I am terrified of the stigmas that surround mental health disorders and having people think I am crazy or not worth giving a chance to love. I know historically I have been labeled a “crazy girlfriend” or “clingy”, but I know now that it was not my fault. I was unable to control my emotions and moods, but I vow to get better and live my life just like everyone else. I do not want my emotions to go away; I just hope there will be a time where I am in more control. I am doing this work for ME and not for anyone else, because the people in your life that are worth having around will stay by your side.

 

Clarity and Confusion

Mental health has always been something that I am passionate about. I have used my experiences to try to eliminate stigmas that are associated with different disorders. I knew when I was young that I was different from everyone else. I was self-aware that the way I processed emotions and feelings was different from the “average” person. I have had moments in my life where I felt bad for being different, because of the messages I received. I have always hidden away parts of myself, because I didn’t want anyone to worry about me.

In March I made a decision to end a relationship that I was no longer happy in. My decision seemed drastic to some, but I knew that it was for the best. I could’ve gone about the decision differently and changed the method in which I ended things, but I do not regret it. In March I also made the best decision of my life, to follow my heart. I had been mentally separated from my previous relationship for about 6 months prior to meeting this new person, so I knew my heart and soul were ready to love again. However, mentally I am not in a place where I can properly support someone else, and as a result I lost them.

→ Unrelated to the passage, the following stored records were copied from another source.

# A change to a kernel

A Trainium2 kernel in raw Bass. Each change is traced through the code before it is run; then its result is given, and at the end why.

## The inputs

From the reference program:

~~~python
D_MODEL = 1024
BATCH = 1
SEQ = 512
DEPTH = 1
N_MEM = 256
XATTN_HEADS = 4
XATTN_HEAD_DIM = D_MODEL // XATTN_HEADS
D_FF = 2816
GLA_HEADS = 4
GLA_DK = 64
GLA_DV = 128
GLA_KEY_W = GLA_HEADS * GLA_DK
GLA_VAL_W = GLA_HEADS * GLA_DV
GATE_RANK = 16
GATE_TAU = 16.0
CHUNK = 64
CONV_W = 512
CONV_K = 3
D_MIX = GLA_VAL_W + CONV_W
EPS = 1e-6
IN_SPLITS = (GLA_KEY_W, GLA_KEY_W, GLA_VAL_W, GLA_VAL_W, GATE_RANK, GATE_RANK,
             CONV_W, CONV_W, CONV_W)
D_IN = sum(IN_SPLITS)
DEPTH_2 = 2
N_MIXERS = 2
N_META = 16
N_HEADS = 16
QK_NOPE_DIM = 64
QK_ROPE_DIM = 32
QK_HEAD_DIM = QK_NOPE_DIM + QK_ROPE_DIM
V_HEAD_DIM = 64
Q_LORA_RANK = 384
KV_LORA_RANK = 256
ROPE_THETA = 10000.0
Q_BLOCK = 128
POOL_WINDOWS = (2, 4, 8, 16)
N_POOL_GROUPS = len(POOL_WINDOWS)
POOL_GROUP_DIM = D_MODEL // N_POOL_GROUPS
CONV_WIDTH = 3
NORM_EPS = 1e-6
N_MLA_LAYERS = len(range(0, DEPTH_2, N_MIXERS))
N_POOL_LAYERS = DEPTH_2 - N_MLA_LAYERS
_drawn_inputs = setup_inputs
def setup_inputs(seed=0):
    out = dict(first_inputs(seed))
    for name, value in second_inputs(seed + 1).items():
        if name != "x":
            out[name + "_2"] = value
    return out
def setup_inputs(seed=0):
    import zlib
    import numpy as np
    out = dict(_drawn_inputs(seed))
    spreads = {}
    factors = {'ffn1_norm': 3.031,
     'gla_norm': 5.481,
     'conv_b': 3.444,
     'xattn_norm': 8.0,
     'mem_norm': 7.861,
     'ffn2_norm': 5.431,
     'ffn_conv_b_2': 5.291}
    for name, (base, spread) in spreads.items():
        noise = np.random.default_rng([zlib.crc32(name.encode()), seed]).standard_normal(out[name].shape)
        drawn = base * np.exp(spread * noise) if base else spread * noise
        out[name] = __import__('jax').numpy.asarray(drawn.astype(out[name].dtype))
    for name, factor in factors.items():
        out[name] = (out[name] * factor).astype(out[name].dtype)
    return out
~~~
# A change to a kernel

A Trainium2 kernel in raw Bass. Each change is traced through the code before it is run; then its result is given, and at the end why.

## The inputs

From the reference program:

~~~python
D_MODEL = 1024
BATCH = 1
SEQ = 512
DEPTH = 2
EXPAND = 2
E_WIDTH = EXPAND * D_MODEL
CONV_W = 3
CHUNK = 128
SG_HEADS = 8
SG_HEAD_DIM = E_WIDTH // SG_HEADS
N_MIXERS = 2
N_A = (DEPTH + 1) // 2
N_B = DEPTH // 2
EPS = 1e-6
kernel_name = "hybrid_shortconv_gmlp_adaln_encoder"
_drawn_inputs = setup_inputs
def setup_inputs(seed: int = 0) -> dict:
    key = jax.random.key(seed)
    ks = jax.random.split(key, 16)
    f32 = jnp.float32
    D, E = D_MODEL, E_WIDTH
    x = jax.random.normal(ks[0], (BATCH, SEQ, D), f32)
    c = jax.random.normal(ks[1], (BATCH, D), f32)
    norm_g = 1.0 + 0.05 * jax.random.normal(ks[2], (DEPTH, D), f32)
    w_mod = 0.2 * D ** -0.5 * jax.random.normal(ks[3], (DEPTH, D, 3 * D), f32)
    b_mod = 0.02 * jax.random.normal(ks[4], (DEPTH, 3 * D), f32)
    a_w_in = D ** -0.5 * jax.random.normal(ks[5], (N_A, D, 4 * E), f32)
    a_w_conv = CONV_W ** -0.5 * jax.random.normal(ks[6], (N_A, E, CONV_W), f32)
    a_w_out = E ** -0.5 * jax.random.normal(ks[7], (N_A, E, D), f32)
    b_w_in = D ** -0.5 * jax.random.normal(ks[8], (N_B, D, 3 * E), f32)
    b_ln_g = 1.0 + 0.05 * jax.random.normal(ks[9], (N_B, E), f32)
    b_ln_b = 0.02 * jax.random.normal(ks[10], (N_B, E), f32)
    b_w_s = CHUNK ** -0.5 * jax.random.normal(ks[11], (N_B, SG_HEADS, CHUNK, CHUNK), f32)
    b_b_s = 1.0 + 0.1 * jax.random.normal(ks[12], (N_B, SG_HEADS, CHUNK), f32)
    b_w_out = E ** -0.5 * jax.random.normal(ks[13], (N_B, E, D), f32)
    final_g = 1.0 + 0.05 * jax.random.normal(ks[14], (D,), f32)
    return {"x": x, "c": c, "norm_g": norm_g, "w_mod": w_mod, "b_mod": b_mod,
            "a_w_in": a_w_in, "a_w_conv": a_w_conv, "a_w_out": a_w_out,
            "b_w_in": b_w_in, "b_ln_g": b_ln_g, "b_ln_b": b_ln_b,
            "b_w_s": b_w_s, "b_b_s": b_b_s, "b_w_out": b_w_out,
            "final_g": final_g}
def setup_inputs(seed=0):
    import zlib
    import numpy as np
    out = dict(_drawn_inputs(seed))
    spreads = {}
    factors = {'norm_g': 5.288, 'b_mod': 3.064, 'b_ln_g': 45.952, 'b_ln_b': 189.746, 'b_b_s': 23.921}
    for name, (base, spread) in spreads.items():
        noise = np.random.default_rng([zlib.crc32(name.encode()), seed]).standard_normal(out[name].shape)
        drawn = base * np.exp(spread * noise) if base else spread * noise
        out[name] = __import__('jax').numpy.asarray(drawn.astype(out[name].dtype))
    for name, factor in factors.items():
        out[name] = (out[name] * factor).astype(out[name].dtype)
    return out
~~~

Today I was diagnosed with bipolar II disorder. In my previous treatments with mental health I was treated primarily for anxiety and depressive episodes. Right out of high school I was put on antidepressants, which I never felt helped my symptoms. When I discussed this, among many other things, with my psychiatrist, she explained that antidepressants can actually make bipolar II disorder worse, which is why I never felt relief with that medication.

Bipolar is something so new to me, and I am not entirely sure what it entails. I have a treatment plan, I started some medication, and I am following up with talk therapy next week to start that part of my treatment. Bipolar was explained to me as a mental disorder where you experience drastic moods of lows and highs. I have days where I do not want to be on this planet anymore, and I physically hurt inside from emotions. Then two days later I feel like I can take on the world, and I am making impulsive decisions just to feel pleasure. I always thought of these things as two separate disorders, anxiety and depression. What I didn’t realize is that they are connected, and some of my other symptoms are also related.

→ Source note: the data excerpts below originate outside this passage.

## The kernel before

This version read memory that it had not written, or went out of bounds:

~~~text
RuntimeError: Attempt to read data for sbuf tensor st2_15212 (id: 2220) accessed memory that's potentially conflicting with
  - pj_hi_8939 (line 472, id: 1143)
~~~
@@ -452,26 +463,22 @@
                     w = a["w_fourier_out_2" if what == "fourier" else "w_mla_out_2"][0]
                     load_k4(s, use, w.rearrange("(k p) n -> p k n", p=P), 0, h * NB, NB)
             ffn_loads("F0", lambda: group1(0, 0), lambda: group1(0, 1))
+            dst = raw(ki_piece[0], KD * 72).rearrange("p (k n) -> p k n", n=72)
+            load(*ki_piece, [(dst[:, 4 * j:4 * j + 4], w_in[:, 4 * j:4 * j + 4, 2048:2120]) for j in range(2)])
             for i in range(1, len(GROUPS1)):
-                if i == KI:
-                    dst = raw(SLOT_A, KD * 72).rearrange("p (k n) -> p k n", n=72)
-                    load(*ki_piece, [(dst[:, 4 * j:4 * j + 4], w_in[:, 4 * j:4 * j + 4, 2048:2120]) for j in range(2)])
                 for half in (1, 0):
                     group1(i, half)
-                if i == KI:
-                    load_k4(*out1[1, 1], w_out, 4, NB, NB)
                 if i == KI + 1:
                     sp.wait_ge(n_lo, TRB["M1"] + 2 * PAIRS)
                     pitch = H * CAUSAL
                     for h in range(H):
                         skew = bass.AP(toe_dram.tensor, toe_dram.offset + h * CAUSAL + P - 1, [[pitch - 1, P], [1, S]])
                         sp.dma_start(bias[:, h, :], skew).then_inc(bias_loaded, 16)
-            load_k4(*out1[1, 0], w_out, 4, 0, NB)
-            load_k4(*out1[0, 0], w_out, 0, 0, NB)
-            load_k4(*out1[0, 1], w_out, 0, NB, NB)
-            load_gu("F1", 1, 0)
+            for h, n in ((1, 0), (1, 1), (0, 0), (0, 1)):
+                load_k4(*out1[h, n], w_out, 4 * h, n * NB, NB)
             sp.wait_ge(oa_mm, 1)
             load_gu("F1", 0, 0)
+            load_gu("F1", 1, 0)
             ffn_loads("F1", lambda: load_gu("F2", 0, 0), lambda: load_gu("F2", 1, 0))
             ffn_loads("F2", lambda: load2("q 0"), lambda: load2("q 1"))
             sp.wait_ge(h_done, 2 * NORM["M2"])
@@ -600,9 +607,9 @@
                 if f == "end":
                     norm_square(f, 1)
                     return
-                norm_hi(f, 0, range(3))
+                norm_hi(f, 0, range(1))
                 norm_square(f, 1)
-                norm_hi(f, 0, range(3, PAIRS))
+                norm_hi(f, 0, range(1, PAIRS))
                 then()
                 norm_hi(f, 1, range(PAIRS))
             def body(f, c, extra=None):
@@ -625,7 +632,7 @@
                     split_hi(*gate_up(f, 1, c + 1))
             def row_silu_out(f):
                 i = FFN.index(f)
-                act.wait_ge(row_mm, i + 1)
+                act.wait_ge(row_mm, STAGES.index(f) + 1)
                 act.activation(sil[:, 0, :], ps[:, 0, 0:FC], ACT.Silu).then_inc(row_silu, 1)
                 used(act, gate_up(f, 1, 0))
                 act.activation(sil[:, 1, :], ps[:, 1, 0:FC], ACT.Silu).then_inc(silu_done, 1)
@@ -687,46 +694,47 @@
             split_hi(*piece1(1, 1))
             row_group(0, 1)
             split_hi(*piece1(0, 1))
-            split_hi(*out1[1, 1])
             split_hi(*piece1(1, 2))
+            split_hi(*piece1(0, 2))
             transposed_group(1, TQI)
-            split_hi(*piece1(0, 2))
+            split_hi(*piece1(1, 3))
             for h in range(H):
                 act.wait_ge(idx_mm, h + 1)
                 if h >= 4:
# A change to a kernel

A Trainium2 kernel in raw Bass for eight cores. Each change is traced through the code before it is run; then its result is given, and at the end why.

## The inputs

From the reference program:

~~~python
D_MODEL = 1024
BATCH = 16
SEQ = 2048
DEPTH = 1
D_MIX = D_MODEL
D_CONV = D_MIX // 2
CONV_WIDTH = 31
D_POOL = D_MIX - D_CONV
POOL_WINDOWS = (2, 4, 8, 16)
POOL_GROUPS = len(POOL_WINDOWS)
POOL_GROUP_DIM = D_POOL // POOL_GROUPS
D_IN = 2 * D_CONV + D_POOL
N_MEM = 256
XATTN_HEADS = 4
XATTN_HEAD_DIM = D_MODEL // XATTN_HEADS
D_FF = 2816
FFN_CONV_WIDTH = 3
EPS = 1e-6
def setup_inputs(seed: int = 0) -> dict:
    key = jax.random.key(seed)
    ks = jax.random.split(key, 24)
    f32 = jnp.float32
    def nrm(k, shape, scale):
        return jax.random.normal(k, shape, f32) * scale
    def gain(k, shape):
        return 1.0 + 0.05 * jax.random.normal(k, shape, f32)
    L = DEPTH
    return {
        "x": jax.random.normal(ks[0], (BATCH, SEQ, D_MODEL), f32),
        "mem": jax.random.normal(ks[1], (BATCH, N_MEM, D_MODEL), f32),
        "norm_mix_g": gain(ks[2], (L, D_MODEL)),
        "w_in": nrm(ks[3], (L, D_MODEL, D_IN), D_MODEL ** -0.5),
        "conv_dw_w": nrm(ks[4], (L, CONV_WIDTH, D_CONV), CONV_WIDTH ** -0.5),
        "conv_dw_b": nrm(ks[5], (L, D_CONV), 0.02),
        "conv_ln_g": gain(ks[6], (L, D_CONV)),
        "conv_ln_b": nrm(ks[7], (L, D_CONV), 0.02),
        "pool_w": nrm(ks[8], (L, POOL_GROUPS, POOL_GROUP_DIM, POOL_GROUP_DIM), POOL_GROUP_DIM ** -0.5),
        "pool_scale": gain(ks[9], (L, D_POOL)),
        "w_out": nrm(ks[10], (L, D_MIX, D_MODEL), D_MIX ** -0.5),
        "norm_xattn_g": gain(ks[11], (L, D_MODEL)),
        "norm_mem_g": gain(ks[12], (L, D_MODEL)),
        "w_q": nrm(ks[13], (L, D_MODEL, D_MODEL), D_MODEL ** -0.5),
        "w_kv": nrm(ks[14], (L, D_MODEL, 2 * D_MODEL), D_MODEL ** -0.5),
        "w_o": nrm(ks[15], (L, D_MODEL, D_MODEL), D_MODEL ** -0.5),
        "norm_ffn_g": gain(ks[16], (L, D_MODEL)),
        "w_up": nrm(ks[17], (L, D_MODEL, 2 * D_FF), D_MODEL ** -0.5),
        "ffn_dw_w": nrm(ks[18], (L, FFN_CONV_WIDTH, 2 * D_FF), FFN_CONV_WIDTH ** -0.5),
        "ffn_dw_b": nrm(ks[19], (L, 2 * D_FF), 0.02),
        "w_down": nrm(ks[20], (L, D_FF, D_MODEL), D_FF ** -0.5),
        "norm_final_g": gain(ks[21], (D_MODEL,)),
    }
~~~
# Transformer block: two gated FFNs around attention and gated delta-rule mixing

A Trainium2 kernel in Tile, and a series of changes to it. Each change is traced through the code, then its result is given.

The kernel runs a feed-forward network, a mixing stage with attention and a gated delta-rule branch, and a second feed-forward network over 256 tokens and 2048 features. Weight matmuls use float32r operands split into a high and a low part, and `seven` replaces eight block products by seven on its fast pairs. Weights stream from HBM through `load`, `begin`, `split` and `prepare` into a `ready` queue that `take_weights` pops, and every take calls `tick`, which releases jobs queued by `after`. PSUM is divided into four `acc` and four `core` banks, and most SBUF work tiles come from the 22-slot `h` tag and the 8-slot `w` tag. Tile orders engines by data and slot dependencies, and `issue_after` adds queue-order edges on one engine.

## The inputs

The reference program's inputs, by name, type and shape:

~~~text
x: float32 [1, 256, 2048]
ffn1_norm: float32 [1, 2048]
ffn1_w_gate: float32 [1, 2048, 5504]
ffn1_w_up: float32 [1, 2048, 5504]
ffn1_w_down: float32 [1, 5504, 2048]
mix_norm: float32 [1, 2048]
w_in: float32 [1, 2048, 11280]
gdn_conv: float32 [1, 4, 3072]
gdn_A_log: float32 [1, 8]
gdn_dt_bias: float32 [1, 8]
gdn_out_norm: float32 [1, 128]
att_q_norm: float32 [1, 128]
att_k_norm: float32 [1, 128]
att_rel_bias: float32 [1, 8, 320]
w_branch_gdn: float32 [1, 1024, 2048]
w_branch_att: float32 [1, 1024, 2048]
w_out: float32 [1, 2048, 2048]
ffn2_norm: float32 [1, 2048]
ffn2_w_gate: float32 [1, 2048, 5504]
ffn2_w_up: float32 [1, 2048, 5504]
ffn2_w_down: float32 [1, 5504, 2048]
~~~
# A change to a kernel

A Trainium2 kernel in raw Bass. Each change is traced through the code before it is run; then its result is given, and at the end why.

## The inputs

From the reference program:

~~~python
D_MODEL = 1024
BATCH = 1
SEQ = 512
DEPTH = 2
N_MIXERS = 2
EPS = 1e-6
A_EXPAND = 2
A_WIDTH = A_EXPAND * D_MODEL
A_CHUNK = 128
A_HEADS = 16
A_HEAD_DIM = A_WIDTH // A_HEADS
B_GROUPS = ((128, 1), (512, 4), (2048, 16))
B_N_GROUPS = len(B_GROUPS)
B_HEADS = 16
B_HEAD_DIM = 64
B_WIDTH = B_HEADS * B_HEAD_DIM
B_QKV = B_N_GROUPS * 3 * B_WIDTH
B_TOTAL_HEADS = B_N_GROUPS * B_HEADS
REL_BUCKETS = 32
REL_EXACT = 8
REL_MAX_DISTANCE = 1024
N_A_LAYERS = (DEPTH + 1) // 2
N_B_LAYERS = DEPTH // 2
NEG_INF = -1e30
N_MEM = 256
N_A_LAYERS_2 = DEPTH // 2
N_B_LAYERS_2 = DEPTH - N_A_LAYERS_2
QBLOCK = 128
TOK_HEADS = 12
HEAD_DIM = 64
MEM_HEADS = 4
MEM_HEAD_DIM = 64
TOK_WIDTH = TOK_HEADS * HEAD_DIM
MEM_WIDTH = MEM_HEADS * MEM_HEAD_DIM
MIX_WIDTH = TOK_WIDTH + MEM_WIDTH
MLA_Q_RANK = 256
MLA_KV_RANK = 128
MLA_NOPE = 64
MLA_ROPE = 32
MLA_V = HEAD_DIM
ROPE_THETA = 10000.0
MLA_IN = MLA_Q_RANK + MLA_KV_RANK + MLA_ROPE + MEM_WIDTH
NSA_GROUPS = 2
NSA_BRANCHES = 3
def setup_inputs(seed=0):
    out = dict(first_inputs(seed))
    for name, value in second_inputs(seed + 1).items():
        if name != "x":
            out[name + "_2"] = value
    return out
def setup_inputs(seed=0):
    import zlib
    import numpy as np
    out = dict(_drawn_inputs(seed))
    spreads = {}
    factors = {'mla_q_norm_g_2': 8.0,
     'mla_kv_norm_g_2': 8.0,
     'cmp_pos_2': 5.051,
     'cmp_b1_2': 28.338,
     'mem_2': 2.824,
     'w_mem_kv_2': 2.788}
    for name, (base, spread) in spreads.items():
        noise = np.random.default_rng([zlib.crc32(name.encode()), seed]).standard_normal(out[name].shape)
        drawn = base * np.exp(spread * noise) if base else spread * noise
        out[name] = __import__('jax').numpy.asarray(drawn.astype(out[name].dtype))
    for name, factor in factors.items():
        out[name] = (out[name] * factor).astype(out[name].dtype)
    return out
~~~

I know this is a time in my life where I need to be thinking about myself. I need to get better for me. Not for the benefit of anyone else in my life, but because I DESERVE to be the happiest and best version of myself. I have made so many decisions lately that have impacted my life for the better and for the worse. But as my dad told me today, we always make decisions and sometimes we have to live with the consequences of those decisions, but that’s life.

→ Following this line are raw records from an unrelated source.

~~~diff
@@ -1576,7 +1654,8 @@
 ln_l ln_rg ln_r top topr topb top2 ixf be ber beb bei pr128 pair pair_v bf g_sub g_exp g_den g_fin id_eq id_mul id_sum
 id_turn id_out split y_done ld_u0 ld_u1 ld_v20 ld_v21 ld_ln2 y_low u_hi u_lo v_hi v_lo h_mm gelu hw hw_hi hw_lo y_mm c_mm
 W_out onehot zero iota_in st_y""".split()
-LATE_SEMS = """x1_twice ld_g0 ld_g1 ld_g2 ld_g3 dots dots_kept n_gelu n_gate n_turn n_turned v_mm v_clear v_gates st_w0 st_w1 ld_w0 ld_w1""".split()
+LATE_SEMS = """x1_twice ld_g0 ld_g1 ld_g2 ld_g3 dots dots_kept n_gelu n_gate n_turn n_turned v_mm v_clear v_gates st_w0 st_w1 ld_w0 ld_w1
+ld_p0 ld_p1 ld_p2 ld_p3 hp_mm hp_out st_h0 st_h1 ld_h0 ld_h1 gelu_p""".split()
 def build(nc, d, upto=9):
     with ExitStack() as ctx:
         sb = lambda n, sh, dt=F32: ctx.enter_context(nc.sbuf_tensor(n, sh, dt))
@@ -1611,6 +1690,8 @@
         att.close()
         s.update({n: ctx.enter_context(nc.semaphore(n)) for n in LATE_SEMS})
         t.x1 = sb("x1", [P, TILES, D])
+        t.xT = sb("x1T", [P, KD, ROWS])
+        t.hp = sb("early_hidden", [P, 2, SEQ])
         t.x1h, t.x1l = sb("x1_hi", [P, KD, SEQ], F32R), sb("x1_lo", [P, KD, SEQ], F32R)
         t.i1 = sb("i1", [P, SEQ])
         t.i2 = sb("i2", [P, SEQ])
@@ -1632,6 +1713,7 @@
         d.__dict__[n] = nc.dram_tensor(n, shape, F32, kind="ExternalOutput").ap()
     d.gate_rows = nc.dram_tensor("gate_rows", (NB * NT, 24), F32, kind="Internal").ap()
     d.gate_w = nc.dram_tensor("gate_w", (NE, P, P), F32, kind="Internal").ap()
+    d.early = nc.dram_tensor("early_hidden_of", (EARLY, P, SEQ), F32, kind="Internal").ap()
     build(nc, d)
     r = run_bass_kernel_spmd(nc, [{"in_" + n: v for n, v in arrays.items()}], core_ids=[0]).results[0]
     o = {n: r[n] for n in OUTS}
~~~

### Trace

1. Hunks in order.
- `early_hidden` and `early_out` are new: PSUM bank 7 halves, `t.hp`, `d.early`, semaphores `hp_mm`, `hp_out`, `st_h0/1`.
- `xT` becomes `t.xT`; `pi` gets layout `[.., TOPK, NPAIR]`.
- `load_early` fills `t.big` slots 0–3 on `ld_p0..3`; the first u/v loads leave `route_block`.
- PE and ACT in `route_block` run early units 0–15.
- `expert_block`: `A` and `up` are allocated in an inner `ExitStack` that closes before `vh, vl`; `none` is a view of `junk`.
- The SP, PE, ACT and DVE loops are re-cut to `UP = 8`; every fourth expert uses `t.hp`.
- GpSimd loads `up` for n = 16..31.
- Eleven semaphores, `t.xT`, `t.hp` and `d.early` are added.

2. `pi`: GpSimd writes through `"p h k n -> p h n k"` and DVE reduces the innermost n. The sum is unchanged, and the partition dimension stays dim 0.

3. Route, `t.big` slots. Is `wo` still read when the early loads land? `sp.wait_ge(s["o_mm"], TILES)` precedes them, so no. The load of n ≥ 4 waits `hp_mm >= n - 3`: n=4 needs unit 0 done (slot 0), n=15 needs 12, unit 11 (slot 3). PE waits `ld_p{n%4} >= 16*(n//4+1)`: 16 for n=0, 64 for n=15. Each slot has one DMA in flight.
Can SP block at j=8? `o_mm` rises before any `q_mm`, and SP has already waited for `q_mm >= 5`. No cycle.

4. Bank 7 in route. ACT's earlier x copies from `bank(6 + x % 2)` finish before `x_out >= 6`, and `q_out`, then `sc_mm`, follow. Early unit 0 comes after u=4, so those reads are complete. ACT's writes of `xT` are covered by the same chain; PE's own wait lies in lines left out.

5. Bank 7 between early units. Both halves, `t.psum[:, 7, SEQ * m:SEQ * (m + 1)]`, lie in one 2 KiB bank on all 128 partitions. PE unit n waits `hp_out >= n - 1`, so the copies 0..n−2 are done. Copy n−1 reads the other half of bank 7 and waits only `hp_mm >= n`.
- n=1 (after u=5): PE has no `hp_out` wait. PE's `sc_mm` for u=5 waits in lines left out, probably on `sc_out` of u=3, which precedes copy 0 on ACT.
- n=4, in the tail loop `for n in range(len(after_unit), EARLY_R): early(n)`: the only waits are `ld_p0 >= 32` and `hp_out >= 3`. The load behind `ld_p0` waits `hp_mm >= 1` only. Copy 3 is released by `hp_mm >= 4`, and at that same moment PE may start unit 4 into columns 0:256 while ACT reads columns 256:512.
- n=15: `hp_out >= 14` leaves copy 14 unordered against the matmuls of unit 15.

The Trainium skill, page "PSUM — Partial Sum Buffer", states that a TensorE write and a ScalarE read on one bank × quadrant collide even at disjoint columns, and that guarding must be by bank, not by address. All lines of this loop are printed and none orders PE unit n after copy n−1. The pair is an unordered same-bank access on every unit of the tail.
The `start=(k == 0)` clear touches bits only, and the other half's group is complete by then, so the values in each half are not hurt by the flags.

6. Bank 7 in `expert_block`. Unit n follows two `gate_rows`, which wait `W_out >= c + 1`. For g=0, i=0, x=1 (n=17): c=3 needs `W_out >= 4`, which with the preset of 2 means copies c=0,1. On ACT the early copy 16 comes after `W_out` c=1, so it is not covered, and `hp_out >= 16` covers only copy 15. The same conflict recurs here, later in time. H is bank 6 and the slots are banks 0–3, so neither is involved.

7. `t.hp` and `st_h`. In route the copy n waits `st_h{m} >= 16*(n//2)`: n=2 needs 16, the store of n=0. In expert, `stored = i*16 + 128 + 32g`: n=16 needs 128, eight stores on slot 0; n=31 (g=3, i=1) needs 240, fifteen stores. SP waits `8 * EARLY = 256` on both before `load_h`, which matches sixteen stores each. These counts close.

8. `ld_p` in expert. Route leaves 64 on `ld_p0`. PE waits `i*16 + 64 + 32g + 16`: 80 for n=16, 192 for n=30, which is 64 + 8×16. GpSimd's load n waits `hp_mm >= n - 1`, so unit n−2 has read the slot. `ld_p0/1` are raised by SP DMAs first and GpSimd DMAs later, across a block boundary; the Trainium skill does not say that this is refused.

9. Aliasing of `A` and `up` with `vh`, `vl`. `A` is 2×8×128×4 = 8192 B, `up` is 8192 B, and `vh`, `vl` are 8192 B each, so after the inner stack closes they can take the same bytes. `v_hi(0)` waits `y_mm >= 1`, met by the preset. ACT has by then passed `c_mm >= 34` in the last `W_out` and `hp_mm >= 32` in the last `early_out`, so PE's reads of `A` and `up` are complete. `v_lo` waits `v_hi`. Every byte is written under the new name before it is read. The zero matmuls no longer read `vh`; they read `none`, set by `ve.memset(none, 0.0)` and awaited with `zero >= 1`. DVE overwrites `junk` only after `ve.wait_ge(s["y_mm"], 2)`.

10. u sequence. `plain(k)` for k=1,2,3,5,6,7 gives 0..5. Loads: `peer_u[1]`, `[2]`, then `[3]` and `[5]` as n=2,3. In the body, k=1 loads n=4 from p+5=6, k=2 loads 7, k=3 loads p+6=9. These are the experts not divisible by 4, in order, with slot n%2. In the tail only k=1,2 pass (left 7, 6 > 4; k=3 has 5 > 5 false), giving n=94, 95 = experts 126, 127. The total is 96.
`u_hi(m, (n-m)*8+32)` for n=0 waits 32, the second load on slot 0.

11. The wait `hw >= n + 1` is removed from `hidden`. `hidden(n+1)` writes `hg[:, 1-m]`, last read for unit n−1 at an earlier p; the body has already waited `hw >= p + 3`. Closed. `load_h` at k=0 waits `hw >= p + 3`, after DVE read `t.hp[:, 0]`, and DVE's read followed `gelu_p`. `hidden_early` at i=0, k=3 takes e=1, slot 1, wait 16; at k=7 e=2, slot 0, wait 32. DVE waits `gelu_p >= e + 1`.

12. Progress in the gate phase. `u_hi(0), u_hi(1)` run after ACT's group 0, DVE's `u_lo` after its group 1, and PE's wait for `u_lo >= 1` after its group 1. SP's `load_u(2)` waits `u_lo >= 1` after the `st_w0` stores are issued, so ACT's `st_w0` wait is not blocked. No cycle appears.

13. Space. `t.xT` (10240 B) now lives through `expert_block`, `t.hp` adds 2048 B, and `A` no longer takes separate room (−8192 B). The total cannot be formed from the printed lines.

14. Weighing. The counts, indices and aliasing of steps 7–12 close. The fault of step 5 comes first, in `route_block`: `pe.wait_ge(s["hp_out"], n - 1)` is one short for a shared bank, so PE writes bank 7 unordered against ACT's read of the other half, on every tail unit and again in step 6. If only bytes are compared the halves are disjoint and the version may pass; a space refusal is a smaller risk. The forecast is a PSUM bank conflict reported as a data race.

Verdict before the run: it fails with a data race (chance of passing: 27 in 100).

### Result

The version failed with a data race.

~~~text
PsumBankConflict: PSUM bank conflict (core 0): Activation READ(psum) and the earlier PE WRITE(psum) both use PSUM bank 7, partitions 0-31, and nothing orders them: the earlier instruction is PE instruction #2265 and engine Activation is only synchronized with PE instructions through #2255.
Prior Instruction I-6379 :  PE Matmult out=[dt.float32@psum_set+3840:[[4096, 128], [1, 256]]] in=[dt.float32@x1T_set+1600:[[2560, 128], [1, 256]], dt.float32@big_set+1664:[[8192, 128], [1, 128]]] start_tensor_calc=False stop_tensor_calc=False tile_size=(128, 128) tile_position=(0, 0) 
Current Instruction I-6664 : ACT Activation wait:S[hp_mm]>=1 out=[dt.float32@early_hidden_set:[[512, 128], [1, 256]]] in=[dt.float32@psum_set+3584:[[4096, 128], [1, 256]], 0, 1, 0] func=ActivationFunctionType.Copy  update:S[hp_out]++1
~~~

I also need to come to terms that some of the things that I have done over the last few years have not been entirely my fault. I did them, sure, but I didn’t always understand why I was doing it. I just want everyone to know that I am working on it. I’m going to still have days where I am sadder than other days, but as a rule I want to focus on being me. I want to find out who I am and what makes me happy. I am ready to move forward from here and to continue to grow and understand what all of this means.